> [Task objective]: Using the records below, filter out every line that lacks "with" and copy the rest.

> [Input data]:
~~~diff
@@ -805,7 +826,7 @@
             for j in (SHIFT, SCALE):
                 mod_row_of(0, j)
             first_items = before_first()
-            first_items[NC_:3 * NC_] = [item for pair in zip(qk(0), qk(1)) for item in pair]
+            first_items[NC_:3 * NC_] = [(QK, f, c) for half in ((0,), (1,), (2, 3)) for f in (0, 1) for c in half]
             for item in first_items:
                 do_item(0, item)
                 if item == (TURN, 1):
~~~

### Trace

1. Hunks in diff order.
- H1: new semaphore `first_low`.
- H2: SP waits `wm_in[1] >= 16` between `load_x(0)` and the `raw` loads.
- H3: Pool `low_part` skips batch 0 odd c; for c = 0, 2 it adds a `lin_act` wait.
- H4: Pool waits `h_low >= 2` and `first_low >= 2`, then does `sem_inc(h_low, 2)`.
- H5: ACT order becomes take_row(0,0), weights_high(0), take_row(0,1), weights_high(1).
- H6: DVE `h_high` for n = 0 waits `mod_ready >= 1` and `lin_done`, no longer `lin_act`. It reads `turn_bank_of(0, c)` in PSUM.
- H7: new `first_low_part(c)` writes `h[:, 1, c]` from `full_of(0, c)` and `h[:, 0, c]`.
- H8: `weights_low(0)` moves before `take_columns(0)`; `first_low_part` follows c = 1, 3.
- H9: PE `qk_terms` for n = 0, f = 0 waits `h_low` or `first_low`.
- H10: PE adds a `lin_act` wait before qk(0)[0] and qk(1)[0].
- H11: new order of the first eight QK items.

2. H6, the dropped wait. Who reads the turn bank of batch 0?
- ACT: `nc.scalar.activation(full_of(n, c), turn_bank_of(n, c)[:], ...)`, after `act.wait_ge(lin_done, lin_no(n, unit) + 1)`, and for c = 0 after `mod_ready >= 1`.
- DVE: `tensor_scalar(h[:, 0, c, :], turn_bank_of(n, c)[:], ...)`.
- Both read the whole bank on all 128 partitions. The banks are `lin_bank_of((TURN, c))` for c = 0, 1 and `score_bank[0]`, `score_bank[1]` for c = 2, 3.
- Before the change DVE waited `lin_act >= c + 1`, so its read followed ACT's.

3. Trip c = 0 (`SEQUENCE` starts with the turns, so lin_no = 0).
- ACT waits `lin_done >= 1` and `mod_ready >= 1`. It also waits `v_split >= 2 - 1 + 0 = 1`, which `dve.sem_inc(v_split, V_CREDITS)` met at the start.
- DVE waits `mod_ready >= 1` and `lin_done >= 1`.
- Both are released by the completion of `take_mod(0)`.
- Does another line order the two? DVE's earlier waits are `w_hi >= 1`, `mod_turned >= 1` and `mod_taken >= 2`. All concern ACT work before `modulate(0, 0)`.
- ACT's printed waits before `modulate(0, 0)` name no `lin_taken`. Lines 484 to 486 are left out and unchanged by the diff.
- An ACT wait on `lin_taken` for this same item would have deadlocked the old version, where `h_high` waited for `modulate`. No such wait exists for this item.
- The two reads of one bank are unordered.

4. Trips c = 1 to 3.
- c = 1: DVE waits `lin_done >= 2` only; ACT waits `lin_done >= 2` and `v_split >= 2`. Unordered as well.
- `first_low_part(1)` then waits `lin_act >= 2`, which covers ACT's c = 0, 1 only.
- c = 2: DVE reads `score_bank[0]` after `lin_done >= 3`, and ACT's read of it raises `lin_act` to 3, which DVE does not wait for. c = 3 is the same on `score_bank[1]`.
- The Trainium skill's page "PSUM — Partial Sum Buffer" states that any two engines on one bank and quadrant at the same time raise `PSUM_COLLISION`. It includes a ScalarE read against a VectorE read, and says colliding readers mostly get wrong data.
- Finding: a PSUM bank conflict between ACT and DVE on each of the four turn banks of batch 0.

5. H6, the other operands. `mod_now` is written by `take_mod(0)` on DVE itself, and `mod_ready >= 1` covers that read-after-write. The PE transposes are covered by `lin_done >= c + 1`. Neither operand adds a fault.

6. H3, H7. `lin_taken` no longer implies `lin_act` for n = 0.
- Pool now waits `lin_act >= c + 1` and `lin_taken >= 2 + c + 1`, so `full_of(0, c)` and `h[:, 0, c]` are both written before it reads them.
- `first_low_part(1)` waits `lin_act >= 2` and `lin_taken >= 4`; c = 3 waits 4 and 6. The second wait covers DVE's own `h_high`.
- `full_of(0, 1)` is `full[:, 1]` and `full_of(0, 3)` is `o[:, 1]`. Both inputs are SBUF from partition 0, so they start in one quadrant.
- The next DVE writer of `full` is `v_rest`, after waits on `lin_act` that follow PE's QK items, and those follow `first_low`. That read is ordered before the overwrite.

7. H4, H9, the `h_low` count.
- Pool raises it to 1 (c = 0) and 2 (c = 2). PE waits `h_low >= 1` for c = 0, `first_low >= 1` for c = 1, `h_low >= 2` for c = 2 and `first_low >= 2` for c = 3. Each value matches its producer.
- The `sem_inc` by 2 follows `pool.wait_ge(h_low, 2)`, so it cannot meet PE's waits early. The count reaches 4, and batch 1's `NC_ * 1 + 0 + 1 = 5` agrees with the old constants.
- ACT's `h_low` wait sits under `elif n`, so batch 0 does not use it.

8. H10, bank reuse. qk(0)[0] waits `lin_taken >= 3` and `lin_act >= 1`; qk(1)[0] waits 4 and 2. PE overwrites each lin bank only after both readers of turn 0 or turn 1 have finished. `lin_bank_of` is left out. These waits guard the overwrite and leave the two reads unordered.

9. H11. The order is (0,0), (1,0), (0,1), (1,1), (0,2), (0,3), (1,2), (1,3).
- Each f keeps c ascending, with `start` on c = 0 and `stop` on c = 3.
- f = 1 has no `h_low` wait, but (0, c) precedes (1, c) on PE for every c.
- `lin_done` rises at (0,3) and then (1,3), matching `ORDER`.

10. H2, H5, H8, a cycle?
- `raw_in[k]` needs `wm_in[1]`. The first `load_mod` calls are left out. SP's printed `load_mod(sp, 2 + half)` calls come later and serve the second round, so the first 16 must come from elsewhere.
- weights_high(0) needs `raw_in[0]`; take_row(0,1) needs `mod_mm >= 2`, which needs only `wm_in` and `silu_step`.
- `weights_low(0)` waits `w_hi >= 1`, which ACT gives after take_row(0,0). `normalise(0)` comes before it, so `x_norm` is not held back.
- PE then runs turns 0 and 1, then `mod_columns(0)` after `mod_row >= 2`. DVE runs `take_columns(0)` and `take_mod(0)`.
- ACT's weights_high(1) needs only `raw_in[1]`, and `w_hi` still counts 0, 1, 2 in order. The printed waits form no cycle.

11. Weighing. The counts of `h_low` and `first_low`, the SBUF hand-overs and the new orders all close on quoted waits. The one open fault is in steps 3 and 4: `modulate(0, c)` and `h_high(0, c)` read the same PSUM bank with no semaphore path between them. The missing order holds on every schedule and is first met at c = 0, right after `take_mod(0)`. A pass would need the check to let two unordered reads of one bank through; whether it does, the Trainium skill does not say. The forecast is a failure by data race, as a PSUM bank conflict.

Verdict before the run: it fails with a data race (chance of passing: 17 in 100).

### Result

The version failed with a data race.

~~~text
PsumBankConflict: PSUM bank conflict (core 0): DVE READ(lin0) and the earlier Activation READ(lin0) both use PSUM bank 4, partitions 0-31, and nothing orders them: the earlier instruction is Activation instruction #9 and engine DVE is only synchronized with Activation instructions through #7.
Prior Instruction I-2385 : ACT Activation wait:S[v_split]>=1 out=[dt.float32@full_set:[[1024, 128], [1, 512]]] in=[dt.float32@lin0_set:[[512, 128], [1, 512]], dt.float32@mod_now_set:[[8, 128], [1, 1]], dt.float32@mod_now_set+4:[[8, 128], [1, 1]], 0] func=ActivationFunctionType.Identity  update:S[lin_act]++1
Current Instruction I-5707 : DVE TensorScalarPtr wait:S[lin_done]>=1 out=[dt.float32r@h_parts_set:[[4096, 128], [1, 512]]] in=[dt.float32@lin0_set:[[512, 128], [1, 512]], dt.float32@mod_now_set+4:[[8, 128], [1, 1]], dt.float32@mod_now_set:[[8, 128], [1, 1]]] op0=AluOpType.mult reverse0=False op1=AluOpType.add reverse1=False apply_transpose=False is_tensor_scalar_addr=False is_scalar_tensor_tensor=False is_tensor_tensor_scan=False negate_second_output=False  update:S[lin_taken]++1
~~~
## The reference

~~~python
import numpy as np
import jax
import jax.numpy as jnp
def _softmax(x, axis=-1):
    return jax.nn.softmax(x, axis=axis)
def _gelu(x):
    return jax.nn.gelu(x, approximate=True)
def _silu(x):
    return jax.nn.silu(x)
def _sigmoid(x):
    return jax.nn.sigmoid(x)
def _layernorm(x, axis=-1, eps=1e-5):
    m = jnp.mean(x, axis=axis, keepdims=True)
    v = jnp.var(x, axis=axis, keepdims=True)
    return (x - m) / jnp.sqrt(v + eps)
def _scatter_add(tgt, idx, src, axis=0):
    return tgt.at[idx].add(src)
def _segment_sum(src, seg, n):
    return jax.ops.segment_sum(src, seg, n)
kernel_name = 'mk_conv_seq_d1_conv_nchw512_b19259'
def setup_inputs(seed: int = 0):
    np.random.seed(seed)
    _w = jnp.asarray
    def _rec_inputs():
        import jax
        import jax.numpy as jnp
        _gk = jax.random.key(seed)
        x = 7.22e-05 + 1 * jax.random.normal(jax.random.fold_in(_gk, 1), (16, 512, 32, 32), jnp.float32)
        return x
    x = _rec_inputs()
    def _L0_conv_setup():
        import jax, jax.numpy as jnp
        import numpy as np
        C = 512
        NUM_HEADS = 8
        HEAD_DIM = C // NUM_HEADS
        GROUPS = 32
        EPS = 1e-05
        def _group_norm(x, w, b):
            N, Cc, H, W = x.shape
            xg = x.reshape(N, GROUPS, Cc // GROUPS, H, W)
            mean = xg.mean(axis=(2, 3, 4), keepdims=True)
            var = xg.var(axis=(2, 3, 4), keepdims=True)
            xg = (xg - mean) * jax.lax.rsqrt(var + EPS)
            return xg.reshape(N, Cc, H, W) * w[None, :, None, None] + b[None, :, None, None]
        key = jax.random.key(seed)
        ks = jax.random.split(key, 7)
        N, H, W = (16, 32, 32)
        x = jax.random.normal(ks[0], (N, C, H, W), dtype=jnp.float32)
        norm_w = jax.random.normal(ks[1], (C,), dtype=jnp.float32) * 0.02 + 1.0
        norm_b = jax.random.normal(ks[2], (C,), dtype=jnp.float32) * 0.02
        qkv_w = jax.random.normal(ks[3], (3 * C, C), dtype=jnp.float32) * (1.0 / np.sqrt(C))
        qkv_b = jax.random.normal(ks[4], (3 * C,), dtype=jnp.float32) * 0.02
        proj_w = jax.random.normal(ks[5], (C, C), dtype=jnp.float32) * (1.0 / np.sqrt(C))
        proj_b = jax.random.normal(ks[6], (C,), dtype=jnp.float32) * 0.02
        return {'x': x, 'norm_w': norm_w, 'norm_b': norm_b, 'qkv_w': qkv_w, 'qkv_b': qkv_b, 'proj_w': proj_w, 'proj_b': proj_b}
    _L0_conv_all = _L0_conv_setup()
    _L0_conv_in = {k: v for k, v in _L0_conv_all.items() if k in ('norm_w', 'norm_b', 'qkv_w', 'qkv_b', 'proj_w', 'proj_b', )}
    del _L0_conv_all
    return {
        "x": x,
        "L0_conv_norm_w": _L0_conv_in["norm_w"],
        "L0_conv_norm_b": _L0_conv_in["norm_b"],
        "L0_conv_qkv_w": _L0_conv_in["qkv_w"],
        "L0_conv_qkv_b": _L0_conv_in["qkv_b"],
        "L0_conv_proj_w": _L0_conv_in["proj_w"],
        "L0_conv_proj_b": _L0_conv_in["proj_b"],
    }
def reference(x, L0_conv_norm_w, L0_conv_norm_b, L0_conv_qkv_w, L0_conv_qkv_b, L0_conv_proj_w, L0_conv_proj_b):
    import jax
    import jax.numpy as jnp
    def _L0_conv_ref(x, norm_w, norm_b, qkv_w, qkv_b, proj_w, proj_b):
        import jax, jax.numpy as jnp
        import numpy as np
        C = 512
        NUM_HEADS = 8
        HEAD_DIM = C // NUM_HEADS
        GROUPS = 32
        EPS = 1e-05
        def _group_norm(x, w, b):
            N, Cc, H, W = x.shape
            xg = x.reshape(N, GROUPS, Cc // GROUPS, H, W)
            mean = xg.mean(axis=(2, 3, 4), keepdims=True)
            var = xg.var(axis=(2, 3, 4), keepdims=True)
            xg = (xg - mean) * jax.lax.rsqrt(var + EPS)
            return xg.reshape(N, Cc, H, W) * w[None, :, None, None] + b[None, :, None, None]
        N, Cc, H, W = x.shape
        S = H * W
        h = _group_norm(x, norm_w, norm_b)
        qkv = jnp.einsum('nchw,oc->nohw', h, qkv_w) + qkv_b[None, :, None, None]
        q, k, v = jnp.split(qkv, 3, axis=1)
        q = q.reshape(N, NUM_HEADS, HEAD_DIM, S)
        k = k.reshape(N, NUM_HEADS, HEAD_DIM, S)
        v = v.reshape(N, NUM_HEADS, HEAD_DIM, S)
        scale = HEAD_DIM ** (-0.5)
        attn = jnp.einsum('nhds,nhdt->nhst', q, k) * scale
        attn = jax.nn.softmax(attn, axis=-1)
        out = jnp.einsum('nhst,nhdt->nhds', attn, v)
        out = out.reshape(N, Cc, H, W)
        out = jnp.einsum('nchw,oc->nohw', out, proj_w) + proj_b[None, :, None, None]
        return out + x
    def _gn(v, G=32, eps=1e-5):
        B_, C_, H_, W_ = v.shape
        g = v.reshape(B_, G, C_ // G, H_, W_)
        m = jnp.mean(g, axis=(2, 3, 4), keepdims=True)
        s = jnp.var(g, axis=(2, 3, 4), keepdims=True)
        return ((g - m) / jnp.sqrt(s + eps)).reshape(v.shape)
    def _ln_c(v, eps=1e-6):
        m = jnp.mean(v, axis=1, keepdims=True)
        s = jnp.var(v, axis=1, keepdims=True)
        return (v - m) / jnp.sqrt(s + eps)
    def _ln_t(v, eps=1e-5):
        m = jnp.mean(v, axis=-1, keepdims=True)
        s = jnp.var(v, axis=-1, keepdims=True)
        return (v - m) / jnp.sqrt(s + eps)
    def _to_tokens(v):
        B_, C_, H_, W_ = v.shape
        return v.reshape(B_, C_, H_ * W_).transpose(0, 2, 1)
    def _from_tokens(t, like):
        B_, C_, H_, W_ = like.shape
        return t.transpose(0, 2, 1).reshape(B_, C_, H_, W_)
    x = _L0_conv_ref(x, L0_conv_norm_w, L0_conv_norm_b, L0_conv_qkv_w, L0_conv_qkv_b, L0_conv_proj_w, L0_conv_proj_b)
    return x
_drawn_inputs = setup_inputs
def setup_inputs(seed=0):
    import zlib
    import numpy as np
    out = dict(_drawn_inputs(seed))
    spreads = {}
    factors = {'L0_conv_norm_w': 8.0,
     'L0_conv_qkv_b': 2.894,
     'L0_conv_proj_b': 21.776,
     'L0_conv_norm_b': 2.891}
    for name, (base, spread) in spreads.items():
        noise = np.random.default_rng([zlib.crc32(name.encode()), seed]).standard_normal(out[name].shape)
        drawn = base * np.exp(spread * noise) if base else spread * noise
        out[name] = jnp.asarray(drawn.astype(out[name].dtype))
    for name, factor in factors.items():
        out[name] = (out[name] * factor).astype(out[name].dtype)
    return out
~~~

> [Expected answer]:
3. Trip c = 0 (`SEQUENCE` starts with the turns, so lin_no = 0).
- The `sem_inc` by 2 follows `pool.wait_ge(h_low, 2)`, so it cannot meet PE's waits early. The count reaches 4, and batch 1's `NC_ * 1 + 0 + 1 = 5` agrees with the old constants.
- Each f keeps c ascending, with `start` on c = 0 and `stop` on c = 3.
11. Weighing. The counts of `h_low` and `first_low`, the SBUF hand-overs and the new orders all close on quoted waits. The one open fault is in steps 3 and 4: `modulate(0, c)` and `h_high(0, c)` read the same PSUM bank with no semaphore path between them. The missing order holds on every schedule and is first met at c = 0, right after `take_mod(0)`. A pass would need the check to let two unordered reads of one bank through; whether it does, the Trainium skill does not say. The forecast is a failure by data race, as a PSUM bank conflict.
Verdict before the run: it fails with a data race (chance of passing: 17 in 100).
The version failed with a data race.
PsumBankConflict: PSUM bank conflict (core 0): DVE READ(lin0) and the earlier Activation READ(lin0) both use PSUM bank 4, partitions 0-31, and nothing orders them: the earlier instruction is Activation instruction #9 and engine DVE is only synchronized with Activation instructions through #7.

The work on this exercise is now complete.